A Structured Framework for Strengthening Nutrition Early Action Within Yemen’s Response Architecture

The Yemen Anticipatory Action for Nutrition Roadmap, developed by the Yemen Nutrition Cluster with technical support from the Global Nutrition Cluster, sets out a practical approach to reducing the impact of predictable shocks on nutrition outcomes in Yemen.

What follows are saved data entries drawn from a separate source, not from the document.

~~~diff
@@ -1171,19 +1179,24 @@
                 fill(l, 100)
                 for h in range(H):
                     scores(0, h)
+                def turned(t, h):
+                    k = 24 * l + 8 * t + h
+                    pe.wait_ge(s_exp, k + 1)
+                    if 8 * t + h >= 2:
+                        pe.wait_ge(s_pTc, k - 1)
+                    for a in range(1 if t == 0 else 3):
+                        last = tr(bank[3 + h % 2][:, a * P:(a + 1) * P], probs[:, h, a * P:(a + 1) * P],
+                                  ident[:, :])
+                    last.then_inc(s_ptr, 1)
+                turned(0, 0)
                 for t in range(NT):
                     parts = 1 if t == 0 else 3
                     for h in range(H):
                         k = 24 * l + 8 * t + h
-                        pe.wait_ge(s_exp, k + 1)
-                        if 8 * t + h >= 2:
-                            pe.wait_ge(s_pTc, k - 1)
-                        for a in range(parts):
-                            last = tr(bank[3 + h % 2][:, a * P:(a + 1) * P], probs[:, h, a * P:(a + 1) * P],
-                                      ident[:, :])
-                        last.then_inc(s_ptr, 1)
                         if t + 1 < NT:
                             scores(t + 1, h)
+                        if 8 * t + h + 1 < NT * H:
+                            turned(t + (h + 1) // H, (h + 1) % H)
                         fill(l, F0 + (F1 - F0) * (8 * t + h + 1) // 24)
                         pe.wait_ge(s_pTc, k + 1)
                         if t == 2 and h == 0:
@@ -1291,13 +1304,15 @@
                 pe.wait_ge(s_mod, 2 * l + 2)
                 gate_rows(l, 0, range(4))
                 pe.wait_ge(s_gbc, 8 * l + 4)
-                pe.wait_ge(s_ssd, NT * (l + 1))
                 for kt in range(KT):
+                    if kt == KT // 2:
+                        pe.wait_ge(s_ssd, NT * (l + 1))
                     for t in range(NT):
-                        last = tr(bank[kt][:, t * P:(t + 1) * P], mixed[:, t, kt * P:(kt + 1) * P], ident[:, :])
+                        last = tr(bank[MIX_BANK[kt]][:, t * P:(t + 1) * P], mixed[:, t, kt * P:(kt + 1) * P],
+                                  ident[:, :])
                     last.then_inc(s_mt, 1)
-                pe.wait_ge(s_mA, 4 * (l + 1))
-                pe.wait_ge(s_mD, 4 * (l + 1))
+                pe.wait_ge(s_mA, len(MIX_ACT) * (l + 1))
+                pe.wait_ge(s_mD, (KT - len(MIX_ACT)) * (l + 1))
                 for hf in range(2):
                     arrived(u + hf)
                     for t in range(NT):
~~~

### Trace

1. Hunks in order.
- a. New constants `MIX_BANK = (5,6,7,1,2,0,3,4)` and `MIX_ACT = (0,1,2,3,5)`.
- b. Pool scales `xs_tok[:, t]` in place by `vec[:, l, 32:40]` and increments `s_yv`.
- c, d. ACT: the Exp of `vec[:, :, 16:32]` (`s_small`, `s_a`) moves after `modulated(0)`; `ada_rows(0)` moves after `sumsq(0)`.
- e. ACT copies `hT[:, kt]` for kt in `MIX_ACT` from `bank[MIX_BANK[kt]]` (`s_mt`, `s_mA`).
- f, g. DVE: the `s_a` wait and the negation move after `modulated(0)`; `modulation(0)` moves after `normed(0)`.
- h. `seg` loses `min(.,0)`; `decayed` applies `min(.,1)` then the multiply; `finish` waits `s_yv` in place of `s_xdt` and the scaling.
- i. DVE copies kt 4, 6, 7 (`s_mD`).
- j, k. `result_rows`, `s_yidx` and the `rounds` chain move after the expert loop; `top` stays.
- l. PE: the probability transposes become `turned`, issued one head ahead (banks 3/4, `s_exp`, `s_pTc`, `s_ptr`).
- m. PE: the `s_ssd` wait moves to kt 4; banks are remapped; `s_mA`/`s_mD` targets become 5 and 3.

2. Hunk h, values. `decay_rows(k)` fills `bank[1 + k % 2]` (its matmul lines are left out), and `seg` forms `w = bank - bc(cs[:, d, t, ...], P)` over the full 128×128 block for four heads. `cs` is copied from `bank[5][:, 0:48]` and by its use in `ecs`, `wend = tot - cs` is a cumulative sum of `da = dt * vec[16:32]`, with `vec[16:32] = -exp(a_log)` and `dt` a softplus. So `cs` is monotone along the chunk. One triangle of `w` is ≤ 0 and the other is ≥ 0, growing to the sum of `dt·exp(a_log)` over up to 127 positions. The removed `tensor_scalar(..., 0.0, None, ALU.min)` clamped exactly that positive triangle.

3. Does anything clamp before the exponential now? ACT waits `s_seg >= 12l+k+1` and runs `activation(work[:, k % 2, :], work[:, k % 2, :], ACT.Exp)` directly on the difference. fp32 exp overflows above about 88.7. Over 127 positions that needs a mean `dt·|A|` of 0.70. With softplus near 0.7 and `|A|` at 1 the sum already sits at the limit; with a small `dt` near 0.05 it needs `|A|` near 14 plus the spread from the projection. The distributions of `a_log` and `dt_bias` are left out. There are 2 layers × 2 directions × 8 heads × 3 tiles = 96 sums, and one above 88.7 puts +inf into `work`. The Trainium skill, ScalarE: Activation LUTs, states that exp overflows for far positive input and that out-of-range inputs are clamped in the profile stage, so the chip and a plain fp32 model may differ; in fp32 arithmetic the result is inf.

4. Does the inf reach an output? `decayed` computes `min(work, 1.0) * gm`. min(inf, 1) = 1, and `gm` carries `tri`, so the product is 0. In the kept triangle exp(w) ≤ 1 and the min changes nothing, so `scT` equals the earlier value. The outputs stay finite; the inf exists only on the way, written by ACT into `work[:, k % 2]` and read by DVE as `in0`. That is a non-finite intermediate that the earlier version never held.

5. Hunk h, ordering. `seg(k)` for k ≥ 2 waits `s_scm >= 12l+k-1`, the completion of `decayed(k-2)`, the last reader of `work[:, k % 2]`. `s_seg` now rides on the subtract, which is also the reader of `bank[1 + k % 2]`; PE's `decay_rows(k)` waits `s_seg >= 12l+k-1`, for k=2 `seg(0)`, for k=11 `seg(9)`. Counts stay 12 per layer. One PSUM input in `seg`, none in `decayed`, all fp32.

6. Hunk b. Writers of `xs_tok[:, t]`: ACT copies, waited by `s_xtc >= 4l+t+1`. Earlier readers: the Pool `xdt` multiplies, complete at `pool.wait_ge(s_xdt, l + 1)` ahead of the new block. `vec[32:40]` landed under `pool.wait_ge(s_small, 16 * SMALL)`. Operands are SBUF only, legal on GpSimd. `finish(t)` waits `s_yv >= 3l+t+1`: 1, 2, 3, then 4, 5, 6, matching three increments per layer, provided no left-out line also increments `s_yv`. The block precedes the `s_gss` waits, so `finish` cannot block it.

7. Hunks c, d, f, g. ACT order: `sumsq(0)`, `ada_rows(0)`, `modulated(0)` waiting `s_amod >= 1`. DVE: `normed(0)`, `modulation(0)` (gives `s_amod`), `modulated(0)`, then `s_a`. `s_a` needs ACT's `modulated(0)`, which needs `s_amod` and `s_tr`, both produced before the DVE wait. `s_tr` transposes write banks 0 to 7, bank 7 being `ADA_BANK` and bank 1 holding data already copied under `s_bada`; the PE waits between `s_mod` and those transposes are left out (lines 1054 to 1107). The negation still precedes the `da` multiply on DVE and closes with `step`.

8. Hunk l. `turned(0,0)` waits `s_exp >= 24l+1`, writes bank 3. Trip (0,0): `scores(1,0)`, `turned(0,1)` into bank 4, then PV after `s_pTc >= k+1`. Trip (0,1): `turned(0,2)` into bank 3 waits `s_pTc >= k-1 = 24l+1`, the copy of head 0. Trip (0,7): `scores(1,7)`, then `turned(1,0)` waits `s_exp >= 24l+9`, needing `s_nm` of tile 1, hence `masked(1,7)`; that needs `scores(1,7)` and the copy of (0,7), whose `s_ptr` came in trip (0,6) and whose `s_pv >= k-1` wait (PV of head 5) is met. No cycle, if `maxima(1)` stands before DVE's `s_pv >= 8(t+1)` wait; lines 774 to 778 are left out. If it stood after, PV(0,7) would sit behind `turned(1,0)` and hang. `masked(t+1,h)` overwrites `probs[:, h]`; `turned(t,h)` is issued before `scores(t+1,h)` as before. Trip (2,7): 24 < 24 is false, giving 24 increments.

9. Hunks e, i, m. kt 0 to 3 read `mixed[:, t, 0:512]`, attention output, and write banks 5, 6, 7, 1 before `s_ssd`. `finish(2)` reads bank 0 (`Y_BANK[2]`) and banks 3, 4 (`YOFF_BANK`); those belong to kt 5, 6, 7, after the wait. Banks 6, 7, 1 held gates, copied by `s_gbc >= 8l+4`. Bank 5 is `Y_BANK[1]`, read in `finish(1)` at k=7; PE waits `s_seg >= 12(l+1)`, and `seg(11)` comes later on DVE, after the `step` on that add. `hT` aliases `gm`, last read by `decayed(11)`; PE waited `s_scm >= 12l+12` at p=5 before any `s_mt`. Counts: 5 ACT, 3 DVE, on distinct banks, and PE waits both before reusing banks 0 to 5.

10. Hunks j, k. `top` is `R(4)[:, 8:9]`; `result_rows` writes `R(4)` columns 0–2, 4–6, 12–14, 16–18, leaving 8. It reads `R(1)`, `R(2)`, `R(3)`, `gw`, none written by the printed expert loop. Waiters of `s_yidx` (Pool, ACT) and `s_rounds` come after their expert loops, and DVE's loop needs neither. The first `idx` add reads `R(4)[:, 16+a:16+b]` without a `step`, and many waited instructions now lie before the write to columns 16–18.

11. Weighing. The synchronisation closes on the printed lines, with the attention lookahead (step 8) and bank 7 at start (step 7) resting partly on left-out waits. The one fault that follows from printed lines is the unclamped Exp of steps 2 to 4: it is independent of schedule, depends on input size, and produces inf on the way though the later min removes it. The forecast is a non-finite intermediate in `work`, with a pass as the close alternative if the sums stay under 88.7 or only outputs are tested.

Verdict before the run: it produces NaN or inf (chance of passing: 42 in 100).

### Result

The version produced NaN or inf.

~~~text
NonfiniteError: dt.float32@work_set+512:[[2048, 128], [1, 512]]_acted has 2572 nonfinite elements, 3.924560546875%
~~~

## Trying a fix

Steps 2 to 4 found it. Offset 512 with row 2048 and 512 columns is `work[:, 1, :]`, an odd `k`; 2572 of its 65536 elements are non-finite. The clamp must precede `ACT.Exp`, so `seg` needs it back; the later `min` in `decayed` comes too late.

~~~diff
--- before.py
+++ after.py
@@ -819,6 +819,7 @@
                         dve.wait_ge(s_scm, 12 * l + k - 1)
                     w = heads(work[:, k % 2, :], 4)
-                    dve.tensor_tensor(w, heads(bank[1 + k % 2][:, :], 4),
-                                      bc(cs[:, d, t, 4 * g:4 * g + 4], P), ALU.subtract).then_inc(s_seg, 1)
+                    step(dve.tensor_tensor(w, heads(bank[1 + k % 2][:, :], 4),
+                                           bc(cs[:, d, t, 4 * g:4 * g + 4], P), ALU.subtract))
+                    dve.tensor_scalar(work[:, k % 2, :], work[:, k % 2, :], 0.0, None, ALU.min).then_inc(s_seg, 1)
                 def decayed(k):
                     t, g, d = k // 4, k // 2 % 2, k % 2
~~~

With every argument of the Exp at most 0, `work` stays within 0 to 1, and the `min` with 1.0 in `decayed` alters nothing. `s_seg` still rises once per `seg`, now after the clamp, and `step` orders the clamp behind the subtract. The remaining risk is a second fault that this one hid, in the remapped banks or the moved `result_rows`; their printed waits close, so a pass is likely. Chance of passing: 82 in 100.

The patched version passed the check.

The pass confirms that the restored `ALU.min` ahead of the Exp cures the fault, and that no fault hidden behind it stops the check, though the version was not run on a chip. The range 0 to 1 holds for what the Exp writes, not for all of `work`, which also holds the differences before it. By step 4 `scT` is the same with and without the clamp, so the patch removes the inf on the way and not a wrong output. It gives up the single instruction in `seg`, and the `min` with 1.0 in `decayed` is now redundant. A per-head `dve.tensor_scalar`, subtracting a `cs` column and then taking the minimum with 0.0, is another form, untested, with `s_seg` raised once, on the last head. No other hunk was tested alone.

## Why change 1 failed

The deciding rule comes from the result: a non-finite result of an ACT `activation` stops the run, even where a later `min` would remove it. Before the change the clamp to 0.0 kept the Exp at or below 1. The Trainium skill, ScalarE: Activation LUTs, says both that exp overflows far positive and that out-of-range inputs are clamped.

Yemen continues to face a prolonged humanitarian crisis driven by conflict, economic instability, and increasing climate-related hazards, including flooding, disease outbreaks, food price volatility, and displacement. These recurrent shocks are key drivers of acute malnutrition, with an estimated 3.5 million people expected to be affected in 2025, including over 500,000 children with severe acute malnutrition. Despite the availability of early warning data, responses have largely remained reactive, often occurring after nutritional conditions have already deteriorated.

The roadmap:
  • Defines anticipatory action for nutrition as a time-bound, forward-looking approach that enables action ahead of predictable shocks.
  • Aims to reduce humanitarian impact, protect vulnerable populations, and ensure continuity of essential services in a cost-effective, risk-informed way.
  • Establishes a six-pillar framework covering both core and enabling components of an anticipatory action system, including improved use of early warning systems, stronger links between risk analysis and early action, and better integration with Health, WASH, and Food Security sectors.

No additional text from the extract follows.